Mengapa saya mengalami kelaparan kulit?

“Perkembangan kulit mendahului perkembangan mata, telinga, rasa dan penciuman, dan anak memiliki lebih dari selusin indera sebelum lahir, dengan indera peraba, rasa sakit dan dingin yang paling beragam.

Selama janin masih dalam kandungan, kulit terbungkus dalam rahim dan cairan ketuban, dan setelah lahir, “keamanan” dan “tekanan” yang dirasakan oleh kulit hilang. Ini adalah sumber inti dari kelaparan kulit. Ini adalah saat ketika semua orang membutuhkan banyak pelukan dan sentuhan, baik secara fisik maupun psikologis, tetapi kebanyakan orang merasa sulit untuk menyadari bahwa mereka mengharapkan gerakan sederhana ini.

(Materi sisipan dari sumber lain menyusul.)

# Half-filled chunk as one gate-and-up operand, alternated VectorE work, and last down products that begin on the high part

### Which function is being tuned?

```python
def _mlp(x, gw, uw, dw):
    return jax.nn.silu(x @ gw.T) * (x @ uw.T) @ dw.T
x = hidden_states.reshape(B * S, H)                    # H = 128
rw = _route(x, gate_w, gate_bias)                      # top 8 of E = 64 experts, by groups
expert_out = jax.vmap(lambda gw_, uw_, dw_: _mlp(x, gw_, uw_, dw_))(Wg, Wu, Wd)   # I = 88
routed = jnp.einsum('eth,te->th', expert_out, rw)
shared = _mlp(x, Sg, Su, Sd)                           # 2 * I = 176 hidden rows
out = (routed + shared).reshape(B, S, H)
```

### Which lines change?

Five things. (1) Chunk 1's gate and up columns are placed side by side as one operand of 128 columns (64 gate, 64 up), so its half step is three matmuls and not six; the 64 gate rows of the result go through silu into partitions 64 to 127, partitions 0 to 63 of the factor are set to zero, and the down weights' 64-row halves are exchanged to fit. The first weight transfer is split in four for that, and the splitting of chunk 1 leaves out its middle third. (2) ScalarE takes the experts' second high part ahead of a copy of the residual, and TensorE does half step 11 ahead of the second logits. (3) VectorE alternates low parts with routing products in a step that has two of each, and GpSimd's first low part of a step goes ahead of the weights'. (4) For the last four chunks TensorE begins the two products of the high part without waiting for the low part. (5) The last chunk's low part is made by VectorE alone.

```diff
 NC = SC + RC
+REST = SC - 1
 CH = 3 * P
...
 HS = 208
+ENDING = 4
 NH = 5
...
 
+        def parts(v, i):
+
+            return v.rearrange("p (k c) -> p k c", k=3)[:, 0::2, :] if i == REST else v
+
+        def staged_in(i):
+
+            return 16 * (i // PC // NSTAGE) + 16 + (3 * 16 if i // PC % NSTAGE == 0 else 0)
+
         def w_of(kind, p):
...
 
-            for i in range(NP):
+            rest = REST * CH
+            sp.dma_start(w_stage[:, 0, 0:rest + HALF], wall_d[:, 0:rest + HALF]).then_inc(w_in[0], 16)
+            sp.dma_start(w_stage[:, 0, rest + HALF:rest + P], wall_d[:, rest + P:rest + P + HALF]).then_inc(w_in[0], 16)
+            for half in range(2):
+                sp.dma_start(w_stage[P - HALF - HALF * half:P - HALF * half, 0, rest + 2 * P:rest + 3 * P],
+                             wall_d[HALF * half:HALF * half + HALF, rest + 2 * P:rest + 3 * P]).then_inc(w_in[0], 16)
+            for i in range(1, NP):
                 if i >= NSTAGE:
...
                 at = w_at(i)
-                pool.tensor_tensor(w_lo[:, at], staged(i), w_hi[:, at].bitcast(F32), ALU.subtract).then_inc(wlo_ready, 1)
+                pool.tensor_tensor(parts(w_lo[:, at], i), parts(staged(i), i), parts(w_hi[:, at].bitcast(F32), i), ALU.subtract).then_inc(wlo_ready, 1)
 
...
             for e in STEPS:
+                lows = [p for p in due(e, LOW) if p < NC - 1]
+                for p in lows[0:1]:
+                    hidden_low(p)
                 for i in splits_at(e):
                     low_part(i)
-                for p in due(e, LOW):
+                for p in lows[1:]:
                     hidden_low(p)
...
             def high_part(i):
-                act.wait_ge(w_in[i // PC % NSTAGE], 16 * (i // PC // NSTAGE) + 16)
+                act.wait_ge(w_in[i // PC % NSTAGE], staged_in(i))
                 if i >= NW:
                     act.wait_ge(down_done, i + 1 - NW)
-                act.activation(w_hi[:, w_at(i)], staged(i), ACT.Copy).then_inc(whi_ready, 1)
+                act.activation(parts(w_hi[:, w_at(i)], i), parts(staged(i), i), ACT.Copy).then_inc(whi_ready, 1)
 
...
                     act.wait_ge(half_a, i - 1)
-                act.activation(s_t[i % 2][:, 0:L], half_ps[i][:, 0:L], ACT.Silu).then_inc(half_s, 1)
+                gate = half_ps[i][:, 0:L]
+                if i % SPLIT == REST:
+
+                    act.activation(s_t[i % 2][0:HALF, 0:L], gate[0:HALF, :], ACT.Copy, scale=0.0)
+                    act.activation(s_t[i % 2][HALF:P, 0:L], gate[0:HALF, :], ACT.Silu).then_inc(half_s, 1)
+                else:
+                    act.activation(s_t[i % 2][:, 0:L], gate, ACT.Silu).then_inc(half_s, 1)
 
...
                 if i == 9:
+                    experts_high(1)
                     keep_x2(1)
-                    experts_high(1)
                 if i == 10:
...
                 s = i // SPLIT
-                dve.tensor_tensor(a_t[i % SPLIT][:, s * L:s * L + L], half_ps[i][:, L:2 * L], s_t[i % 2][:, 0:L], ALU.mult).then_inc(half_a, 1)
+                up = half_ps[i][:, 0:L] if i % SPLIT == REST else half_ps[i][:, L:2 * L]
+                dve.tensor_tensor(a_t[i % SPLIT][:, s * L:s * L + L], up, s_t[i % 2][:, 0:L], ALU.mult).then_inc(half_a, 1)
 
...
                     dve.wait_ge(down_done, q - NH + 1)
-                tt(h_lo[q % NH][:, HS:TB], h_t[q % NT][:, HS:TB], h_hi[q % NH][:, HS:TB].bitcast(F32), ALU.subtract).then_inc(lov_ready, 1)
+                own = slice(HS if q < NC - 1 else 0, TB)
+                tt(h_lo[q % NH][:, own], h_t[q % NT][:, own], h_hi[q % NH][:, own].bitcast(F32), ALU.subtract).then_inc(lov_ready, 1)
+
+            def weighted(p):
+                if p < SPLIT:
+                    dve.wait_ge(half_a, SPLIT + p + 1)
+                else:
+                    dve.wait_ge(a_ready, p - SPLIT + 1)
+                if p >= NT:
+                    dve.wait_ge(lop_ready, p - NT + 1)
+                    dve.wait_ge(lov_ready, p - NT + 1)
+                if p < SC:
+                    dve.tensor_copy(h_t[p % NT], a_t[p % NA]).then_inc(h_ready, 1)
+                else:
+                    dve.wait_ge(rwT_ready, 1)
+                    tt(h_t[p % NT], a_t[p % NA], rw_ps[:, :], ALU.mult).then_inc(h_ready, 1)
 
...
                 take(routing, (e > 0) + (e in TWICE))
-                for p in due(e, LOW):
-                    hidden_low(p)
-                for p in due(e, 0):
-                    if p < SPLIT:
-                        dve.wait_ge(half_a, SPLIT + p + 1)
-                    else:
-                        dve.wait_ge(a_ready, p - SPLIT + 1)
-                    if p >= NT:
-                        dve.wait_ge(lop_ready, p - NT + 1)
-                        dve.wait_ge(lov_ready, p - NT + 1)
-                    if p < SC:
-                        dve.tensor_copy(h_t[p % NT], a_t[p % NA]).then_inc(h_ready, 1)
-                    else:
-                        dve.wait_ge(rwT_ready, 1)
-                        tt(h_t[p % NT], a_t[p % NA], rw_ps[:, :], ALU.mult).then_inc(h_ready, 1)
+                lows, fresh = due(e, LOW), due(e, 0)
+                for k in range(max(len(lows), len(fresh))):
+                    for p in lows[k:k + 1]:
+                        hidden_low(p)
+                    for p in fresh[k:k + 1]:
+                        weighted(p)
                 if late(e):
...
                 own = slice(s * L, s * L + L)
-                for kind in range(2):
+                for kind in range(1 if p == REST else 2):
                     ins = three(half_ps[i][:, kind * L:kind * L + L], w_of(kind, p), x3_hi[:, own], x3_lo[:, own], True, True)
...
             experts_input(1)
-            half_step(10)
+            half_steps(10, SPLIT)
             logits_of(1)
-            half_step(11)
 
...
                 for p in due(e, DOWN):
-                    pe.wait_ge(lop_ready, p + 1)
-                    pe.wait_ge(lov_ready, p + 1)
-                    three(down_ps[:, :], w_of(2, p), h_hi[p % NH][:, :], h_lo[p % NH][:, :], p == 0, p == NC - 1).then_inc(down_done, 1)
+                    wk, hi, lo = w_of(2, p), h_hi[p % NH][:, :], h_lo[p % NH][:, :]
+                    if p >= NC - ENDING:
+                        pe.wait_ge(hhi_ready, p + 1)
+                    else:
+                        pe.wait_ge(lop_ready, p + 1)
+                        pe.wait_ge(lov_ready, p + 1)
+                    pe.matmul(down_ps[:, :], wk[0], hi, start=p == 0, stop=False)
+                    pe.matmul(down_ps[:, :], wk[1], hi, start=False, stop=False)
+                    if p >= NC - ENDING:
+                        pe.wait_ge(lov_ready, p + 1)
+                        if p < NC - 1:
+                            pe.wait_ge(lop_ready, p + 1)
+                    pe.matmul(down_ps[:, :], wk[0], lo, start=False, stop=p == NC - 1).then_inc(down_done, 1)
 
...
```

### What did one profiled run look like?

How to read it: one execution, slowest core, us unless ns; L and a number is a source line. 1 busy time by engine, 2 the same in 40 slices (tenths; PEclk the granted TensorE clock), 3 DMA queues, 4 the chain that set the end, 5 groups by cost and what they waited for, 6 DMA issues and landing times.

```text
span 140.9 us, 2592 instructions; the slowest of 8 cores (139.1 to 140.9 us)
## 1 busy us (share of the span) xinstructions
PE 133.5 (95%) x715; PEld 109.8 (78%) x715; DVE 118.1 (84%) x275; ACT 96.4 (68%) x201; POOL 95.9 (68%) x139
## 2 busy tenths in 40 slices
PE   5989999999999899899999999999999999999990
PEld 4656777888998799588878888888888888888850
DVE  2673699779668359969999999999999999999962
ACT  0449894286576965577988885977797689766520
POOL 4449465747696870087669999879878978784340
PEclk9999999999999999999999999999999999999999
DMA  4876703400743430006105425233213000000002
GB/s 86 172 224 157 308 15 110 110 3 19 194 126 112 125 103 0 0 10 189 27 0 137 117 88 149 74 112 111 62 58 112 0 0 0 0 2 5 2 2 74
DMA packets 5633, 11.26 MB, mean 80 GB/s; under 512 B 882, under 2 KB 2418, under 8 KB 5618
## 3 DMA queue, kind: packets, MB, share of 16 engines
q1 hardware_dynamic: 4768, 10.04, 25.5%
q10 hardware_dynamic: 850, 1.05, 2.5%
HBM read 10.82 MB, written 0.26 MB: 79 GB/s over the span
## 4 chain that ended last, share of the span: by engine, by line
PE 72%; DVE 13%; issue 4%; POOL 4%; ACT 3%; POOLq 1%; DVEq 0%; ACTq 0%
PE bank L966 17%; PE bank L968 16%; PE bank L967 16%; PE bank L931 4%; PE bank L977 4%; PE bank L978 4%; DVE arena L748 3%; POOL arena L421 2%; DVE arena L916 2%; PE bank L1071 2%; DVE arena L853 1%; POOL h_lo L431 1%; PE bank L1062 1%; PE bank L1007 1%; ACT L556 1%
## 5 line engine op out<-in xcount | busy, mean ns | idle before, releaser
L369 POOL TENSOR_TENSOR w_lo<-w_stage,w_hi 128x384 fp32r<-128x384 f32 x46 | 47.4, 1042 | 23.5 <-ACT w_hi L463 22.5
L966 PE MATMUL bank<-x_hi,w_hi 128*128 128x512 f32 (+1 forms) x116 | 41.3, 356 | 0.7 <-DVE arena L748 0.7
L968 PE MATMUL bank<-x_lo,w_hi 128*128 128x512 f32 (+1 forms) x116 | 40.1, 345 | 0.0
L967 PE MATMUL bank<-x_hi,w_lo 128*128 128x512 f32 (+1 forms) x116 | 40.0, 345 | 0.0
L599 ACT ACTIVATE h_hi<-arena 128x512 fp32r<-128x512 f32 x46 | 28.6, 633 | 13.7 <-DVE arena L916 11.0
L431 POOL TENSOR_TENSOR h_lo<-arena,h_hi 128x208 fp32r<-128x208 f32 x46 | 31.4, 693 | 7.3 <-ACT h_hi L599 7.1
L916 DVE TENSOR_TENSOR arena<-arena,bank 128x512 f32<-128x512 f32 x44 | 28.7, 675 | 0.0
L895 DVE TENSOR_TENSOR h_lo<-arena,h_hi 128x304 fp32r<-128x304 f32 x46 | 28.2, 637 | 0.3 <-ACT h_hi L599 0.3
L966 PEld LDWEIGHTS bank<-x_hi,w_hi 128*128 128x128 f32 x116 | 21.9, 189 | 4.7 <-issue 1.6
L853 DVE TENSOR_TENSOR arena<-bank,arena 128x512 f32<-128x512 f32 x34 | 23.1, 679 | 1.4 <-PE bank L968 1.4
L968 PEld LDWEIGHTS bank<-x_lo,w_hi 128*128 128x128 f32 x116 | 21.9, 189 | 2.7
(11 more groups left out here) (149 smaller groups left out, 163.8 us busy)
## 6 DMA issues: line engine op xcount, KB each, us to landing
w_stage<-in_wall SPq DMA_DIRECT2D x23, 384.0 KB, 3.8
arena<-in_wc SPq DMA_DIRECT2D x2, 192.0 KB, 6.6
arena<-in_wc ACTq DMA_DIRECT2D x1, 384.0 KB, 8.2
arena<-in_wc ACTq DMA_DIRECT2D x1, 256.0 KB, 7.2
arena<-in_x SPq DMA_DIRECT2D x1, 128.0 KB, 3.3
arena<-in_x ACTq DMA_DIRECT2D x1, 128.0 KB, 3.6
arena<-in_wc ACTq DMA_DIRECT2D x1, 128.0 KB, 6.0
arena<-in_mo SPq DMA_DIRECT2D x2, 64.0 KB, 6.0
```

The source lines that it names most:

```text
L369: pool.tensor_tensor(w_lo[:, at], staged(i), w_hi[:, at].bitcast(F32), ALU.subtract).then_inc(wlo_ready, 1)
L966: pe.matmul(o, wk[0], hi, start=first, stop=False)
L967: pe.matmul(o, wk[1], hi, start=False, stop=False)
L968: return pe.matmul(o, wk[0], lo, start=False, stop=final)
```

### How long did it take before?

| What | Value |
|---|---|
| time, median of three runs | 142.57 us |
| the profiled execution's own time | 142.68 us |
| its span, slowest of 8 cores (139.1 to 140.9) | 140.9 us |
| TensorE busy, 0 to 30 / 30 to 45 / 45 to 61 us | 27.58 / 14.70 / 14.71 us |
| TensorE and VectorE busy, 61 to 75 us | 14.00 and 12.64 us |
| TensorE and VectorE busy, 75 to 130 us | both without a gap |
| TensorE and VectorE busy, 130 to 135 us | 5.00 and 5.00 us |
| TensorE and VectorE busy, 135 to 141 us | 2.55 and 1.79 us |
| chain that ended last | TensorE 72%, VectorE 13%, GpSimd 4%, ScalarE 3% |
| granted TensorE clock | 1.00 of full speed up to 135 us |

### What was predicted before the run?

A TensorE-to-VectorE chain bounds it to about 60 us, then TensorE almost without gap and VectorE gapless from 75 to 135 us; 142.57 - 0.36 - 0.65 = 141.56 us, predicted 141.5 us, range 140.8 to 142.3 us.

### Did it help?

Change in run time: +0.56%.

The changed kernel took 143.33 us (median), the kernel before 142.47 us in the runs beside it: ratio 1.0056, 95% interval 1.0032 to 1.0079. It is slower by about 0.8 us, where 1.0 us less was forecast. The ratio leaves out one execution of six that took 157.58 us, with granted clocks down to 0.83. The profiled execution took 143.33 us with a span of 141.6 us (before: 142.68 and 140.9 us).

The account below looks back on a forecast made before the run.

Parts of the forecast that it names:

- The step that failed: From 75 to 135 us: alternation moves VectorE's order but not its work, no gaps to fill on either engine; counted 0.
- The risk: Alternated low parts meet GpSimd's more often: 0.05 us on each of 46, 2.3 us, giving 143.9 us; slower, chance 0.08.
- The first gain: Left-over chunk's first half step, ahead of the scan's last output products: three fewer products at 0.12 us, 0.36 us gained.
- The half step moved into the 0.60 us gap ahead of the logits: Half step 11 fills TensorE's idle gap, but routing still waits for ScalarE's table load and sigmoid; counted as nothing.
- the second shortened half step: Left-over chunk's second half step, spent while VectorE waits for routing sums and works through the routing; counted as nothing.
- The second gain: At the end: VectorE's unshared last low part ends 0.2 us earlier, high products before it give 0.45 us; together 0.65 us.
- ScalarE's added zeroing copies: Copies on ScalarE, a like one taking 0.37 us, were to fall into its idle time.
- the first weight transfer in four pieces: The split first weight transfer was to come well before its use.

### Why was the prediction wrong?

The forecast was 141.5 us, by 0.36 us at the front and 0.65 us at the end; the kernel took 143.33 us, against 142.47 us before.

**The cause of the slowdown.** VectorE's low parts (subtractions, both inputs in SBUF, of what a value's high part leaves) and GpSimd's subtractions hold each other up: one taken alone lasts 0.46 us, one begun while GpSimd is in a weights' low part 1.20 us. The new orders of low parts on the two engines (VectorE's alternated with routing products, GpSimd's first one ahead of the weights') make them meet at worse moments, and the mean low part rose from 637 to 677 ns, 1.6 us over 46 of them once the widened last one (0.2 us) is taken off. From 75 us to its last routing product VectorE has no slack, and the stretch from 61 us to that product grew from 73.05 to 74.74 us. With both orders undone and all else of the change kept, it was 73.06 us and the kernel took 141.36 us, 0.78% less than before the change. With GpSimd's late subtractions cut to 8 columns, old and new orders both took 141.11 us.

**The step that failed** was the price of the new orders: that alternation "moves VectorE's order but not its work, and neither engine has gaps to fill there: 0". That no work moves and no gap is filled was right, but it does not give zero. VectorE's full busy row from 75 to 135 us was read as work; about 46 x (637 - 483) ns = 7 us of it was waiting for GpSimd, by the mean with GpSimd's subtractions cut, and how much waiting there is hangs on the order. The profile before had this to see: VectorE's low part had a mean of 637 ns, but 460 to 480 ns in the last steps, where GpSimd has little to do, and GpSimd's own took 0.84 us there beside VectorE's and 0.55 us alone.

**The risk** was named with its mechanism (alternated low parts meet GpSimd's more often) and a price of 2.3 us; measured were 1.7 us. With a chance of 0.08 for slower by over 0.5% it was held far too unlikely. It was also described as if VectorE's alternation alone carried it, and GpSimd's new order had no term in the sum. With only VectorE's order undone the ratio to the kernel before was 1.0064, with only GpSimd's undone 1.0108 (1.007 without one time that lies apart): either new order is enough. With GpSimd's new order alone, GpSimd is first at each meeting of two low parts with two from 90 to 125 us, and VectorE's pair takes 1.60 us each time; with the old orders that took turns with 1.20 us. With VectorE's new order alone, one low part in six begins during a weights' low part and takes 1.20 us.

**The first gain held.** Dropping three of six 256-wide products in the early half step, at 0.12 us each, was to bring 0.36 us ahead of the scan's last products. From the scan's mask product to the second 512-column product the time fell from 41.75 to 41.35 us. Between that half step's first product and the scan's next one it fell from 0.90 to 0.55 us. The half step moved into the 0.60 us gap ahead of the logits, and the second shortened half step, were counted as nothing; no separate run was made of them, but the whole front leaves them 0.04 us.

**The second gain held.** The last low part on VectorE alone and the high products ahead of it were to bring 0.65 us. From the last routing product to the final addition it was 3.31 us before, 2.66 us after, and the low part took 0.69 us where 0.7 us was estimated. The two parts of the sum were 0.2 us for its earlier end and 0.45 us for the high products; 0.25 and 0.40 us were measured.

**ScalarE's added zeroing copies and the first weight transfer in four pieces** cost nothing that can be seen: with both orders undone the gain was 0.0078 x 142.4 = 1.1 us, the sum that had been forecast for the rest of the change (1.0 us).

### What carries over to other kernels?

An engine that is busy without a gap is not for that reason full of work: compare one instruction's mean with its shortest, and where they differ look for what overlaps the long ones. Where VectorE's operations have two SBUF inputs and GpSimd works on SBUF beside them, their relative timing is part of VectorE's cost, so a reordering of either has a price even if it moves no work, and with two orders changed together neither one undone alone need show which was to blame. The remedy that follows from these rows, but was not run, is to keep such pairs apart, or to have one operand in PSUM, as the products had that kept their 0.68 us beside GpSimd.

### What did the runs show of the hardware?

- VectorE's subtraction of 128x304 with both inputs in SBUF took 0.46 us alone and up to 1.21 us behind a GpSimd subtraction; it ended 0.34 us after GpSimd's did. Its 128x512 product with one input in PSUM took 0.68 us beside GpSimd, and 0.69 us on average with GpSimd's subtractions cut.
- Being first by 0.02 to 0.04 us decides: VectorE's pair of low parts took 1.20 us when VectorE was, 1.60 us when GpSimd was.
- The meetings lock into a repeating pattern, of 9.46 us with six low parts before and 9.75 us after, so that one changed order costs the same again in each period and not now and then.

Penelitian medis menunjukkan bahwa bayi yang mempertahankan banyak kontak kulit-ke-kulit dengan orang tuanya dalam 100 hari pertama kehidupannya akan memiliki rasa aman yang lebih solid. Beberapa orang mungkin terus mengalami kelaparan kulit di masa dewasa karena pengasuhan pribadi di mana harapan ini tidak terpenuhi, termasuk trauma di masa kanak-kanak dan masa kanak-kanak, sejarah pengkhianatan, dan perselisihan dalam kehidupan keluarga.”